Eugenics: The Dark Side of Flawed Ideas About Fitness
Lately, we’ve seen two scientific journals promoting idea that people with obesity are intellectually and morally inferior. This is not OK. Smart people come in all sizes. So do honest and dishonest people. These papers might seem innocent on the surface. But they are nothing but exercises in fishing for correlations. Humans have a history of doing nasty things by drawing inferences from correlations. So it’s worth a quick look at eugenics and the dark side of flawed ideas about fitness.
“Human Betterment”
This idea has ancient roots. Plato suggested that selective mating could produce a guardian class. In ancient Sparta, council elders examined the fitness of every infant to determine if it should live or die. Much later, near the end of the 19th century, the eugenics movement arose in America. It was all about human betterment.

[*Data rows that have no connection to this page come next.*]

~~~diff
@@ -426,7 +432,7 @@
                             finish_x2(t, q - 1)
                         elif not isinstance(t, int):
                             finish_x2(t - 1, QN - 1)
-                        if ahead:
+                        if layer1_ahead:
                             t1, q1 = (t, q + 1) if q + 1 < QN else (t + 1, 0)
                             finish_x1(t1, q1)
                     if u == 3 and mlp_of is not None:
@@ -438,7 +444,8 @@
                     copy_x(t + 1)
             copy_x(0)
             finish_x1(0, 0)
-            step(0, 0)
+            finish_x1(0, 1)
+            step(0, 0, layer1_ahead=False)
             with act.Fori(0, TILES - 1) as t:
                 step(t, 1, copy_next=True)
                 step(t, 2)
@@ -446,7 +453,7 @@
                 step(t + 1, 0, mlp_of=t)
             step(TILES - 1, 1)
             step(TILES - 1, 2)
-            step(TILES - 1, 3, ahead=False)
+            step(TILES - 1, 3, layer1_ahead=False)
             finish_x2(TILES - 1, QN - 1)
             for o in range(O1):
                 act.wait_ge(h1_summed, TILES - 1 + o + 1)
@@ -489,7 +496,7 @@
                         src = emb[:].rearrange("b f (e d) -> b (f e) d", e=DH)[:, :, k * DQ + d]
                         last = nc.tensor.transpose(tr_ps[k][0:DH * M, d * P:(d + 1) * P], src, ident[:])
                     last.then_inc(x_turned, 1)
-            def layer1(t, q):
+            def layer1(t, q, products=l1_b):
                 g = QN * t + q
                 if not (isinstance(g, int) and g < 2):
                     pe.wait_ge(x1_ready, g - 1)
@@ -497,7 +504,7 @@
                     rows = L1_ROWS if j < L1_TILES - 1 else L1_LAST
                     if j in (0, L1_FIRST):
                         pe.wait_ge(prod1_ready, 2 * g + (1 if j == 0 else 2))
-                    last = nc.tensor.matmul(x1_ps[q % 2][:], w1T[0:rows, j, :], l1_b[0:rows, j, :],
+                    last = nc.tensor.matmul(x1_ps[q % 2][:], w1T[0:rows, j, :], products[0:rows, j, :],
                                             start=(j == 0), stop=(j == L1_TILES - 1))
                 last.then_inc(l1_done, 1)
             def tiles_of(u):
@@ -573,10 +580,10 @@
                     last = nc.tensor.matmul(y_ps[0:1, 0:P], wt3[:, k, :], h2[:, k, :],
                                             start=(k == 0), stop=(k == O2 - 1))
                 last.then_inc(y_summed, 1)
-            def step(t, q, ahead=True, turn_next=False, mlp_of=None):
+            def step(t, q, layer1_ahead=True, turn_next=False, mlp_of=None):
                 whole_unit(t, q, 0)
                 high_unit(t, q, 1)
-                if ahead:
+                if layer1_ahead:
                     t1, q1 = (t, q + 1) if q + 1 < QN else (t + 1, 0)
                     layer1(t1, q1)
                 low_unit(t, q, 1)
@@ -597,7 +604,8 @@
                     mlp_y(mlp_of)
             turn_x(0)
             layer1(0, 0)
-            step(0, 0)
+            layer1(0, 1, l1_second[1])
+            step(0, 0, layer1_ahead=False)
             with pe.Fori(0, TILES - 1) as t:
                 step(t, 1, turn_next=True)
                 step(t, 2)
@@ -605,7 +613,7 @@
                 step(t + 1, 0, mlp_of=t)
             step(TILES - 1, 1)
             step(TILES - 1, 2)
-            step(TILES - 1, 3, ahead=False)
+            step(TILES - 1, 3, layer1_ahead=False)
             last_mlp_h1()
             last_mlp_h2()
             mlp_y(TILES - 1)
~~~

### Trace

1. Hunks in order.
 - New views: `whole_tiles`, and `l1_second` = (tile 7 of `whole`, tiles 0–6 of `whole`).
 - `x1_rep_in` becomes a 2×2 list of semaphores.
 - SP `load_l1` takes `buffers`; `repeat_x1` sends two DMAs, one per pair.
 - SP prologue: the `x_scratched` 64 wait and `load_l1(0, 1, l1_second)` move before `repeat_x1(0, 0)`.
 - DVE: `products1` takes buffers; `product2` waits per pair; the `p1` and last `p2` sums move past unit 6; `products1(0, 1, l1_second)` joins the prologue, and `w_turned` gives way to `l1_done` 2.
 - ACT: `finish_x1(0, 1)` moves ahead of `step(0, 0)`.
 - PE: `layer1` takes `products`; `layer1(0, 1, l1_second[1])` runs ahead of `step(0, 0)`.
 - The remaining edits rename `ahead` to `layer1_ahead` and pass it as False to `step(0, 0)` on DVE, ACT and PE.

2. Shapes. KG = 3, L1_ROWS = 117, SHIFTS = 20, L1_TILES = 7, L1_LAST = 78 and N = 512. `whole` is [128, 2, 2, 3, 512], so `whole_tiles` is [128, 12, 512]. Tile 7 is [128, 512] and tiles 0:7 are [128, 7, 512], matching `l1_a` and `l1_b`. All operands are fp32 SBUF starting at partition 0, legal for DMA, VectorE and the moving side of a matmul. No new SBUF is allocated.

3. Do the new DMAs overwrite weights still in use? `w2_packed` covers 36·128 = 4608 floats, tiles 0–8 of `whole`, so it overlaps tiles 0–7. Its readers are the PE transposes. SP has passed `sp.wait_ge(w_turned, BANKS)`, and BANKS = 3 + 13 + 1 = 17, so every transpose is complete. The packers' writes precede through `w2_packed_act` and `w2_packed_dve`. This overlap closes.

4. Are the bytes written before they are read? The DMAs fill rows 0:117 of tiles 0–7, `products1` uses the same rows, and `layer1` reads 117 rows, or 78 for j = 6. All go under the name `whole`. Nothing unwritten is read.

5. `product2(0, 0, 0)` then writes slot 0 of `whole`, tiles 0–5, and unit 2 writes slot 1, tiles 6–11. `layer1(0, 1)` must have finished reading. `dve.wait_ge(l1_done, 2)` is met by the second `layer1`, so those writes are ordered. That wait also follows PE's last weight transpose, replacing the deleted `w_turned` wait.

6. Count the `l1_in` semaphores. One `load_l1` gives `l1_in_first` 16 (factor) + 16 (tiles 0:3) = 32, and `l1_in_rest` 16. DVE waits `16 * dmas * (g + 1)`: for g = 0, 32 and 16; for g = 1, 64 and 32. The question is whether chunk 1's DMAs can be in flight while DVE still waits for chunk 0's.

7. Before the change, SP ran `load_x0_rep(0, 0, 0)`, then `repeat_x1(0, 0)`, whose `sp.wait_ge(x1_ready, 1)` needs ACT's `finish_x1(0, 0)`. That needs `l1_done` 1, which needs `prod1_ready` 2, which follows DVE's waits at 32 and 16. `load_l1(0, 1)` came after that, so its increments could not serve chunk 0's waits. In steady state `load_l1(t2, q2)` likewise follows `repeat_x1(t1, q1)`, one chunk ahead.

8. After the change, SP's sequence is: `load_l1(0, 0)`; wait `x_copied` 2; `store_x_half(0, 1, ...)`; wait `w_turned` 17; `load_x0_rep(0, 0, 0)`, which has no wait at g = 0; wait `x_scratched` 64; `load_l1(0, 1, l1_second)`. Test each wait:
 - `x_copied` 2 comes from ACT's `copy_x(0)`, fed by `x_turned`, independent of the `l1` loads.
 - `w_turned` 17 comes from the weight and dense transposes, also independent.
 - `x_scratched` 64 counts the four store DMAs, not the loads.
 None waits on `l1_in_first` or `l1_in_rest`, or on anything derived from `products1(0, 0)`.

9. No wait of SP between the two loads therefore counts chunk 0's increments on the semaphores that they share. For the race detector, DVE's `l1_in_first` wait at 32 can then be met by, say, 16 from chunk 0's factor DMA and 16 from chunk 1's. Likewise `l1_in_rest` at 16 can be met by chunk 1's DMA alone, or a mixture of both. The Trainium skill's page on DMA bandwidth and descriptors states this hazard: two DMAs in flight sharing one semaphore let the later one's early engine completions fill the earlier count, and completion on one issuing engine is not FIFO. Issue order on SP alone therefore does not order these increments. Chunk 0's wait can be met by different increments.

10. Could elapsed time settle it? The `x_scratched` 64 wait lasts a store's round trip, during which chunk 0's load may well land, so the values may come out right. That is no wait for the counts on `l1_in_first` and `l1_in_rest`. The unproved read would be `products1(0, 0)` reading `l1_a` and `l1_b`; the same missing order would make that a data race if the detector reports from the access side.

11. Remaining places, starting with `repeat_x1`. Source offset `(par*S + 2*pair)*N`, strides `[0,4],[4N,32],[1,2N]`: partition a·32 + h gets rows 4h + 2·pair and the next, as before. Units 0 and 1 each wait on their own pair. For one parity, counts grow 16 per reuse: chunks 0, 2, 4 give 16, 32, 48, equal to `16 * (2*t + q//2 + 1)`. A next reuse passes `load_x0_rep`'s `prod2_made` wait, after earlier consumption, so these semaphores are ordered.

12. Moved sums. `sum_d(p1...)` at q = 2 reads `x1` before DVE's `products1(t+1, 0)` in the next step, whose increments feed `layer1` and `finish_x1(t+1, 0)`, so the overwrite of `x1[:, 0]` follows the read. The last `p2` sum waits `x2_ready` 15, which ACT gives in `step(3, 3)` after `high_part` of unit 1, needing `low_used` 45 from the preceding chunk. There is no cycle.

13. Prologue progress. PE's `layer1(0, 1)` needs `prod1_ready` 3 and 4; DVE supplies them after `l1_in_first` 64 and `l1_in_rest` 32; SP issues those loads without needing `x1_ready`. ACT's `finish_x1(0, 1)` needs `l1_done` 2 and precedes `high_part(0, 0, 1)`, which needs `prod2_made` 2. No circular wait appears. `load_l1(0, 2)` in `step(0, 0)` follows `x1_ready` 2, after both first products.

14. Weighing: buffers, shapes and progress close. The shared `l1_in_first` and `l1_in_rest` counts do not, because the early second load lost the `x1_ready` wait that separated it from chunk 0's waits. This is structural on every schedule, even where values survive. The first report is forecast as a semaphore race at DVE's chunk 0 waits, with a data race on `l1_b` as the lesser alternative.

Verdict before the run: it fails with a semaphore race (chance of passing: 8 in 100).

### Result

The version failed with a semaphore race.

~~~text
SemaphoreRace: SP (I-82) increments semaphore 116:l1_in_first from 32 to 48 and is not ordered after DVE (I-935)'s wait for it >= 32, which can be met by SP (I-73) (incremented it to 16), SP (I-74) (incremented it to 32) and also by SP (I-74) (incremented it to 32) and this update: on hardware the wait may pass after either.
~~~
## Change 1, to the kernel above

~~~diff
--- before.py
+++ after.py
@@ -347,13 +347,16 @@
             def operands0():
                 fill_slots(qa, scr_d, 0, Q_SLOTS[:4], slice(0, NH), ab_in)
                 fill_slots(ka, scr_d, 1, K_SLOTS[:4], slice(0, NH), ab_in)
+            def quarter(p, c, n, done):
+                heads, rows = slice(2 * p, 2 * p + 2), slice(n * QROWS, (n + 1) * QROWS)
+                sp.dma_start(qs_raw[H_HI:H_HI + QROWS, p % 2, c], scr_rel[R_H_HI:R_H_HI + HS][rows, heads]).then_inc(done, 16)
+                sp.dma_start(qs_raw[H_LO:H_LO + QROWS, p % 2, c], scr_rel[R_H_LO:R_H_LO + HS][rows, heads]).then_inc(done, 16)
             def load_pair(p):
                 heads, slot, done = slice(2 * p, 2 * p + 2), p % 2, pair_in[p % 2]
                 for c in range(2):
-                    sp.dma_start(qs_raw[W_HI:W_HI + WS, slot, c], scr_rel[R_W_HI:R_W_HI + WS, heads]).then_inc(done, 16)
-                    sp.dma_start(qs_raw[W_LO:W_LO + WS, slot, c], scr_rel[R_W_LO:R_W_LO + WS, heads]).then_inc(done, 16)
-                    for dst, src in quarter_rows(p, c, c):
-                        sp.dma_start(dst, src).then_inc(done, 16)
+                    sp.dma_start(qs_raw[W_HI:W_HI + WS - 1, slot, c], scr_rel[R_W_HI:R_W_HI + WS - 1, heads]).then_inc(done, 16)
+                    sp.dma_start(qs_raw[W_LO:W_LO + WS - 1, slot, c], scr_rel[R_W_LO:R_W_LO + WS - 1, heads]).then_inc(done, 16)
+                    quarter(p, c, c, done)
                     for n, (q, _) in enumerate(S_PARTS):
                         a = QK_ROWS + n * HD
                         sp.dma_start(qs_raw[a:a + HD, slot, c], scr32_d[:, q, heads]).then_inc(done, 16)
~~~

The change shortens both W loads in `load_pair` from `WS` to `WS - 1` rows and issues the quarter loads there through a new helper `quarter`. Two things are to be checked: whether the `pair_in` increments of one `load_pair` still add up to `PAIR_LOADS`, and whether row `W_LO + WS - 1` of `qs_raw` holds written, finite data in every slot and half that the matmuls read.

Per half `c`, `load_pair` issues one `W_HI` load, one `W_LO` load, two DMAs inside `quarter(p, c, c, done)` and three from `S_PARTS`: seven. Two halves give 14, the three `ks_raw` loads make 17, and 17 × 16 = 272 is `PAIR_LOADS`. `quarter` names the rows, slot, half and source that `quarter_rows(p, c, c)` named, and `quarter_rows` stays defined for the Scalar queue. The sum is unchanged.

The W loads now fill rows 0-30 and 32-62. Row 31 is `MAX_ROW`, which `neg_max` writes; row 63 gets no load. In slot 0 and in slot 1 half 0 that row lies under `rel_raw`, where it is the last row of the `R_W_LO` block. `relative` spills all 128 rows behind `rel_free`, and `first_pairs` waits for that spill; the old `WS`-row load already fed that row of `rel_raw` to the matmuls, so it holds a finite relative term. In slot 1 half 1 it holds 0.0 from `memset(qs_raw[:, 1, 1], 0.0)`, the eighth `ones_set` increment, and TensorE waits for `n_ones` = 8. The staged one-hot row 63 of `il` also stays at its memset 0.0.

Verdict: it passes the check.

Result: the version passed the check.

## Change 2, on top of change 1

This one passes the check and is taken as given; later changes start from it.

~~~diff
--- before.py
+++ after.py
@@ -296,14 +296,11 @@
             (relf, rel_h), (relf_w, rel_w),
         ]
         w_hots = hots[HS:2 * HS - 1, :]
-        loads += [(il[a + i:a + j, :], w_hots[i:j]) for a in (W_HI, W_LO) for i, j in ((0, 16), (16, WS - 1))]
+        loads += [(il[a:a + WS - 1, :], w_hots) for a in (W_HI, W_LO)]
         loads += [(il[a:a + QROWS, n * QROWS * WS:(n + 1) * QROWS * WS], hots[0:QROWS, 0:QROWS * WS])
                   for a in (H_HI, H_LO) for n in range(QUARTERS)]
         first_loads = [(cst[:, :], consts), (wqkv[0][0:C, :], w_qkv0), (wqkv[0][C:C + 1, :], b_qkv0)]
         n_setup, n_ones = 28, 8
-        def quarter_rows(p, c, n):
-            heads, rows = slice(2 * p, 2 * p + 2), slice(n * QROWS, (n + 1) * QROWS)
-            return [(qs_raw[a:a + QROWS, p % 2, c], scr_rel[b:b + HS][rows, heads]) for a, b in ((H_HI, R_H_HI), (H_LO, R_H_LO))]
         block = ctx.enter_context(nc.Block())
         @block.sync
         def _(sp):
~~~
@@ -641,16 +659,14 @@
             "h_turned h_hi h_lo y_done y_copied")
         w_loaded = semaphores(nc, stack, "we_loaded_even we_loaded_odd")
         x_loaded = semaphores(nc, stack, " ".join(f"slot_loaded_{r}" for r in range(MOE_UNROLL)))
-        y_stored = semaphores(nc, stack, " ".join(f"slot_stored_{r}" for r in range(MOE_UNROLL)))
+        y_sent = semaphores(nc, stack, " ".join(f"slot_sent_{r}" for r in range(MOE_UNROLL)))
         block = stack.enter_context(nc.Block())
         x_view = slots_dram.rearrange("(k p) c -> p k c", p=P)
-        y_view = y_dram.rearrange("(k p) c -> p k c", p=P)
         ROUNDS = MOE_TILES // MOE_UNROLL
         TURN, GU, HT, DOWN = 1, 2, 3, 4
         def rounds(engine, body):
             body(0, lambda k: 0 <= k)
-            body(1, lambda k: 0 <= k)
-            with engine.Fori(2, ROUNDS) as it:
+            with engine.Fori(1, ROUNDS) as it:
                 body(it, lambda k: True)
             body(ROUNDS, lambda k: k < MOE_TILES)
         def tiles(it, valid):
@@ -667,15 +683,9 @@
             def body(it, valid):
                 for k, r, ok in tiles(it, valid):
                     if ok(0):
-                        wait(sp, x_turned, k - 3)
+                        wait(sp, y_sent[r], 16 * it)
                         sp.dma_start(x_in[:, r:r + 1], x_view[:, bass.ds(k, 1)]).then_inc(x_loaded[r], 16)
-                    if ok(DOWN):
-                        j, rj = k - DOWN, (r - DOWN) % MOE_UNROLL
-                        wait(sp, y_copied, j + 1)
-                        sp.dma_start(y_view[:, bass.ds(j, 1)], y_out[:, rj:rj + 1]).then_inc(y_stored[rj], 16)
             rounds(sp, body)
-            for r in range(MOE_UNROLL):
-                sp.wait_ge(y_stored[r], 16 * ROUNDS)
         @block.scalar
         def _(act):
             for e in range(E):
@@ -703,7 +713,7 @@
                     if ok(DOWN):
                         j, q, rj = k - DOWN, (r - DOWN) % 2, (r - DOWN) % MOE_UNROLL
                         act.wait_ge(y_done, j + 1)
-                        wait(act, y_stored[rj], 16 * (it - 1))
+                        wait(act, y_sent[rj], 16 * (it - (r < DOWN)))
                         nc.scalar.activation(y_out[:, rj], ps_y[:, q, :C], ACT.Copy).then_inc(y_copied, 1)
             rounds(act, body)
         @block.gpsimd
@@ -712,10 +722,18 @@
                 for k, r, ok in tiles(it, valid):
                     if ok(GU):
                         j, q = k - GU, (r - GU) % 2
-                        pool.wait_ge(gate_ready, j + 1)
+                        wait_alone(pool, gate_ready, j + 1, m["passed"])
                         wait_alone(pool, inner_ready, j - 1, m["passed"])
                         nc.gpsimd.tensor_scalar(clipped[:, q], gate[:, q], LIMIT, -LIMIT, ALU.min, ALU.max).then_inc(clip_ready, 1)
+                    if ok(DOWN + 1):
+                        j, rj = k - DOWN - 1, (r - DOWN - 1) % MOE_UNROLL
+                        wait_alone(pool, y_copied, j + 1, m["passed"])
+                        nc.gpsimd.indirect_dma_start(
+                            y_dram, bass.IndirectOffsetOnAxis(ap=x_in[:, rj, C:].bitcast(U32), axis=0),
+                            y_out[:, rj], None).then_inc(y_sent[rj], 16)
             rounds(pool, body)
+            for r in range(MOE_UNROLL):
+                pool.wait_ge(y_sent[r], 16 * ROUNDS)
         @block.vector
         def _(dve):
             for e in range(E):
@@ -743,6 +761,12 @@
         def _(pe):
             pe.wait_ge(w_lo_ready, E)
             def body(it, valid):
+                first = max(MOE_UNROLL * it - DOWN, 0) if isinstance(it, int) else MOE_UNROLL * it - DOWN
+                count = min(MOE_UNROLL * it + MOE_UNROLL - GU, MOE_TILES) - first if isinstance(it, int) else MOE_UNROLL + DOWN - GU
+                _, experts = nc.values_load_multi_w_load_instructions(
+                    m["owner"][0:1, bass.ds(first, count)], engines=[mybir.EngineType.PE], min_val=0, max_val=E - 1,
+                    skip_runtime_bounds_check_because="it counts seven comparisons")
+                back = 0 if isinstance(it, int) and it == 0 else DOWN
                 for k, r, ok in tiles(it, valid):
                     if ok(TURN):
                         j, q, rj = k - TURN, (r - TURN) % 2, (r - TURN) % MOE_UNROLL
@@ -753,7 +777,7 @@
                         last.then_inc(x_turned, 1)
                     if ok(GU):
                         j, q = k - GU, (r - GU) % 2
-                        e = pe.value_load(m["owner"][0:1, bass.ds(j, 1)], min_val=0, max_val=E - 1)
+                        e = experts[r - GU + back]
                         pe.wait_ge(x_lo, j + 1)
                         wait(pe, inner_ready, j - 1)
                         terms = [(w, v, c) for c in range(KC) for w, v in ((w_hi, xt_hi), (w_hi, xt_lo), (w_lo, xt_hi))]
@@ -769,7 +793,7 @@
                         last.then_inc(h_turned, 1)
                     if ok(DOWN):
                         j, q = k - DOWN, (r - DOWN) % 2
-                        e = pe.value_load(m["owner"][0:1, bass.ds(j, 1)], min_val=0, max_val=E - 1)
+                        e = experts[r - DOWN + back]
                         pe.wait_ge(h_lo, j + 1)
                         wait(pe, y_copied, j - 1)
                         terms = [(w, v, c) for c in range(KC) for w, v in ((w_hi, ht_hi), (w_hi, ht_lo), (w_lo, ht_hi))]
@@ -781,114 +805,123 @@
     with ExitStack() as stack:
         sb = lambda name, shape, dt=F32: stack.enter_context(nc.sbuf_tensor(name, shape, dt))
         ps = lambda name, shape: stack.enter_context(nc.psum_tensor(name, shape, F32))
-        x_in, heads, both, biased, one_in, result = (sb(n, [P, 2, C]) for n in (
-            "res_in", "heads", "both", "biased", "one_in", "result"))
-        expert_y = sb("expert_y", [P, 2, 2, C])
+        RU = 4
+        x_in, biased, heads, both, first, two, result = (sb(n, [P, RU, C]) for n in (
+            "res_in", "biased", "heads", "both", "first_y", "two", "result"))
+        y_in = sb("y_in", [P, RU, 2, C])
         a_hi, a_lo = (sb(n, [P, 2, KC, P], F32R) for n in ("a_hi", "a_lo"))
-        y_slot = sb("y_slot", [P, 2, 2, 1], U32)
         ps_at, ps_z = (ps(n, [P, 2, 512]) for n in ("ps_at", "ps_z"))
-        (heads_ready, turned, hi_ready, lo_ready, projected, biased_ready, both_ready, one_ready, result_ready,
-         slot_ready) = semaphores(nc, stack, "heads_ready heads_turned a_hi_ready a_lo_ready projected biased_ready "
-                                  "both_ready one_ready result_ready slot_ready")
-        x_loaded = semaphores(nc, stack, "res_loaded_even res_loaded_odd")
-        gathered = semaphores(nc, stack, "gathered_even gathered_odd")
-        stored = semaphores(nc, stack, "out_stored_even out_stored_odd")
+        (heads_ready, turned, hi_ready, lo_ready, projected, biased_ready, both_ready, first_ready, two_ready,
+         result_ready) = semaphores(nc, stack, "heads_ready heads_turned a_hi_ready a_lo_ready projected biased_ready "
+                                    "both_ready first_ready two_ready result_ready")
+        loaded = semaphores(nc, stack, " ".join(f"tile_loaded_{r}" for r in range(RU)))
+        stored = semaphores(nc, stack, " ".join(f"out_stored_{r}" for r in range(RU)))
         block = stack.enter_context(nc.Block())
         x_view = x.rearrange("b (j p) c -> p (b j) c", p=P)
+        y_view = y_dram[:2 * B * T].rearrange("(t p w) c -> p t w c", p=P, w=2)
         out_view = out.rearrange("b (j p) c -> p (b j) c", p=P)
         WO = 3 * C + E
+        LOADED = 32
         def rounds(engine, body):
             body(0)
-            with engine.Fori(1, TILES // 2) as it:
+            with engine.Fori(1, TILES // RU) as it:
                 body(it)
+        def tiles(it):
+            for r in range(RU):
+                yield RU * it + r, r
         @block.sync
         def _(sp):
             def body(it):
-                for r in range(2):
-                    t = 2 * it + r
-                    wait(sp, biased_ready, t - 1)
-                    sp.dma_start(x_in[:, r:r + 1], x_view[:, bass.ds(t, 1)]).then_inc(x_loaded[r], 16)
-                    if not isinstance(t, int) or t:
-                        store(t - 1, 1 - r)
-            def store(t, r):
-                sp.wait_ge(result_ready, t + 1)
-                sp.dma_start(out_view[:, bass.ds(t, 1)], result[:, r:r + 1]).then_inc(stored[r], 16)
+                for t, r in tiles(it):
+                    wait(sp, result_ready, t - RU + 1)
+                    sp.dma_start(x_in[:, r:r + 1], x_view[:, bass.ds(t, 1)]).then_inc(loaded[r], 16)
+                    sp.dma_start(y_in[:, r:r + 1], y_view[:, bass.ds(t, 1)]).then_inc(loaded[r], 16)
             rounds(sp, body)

David Starr Jordan was the founding president of Stanford University. In 1899, he delivered a landmark essay on racial segregation and purity: A Study of the Decay of Races Through the Survival of the Unfit. From this platform, he raised huge sums of money to finance the Eugenics Record Office. At Cold Spring Harbor, the Carnegie Institute organized it. Thus, eugenics took on the appearance of scientific legitimacy.
The ERO produced reports, articles, charts, and genetic information to serve as a scientific basis for eugenics. Then they built on this foundation to advocate for eugenics laws. From those laws came forced sterilization of persons deemed unfit. In America, this was so popular and widespread that it persisted into the 1970s.
A Darker Turn in Germany
Americans had sterilized thousands of people by the early 1930s. So Nazi Germany decided this would be a good idea. American eugenics served as a blueprint. Lulu Miller explains:
“In 1933, Germany passed a law to allow the sterilization of what would eventually become hundreds of thousands of people. An American eugenicist, Joseph DeJarnette, said ‘the Germans are beating us at our own game.’”
Weak Science, Generalizations, and Ethical Lapses
Researchers and research journals have ethical obligations. When they publish weak correlation studies to suggest that a group of people might be inferior, they are failing a test of ethics. This is a pattern we have seen before. Yet two journals have fallen into it again.
Three months have passed since editors of Scientific Reports posted a notice of concern about an article in their journal. It asserts that people with obesity are dishonest. But they have not yet acted to retract or correct it.
Worse yet, editors of Lifestyle Medicine appear to be defending a paper that asserts people with obesity have low IQs. This is bad science and bad ethics. Both of these journals should admit and correct their mistakes without delay.
For a fascinating view of how the founding president of Stanford laid the groundwork for eugenics in Nazi Germany, we recommend the following podcast.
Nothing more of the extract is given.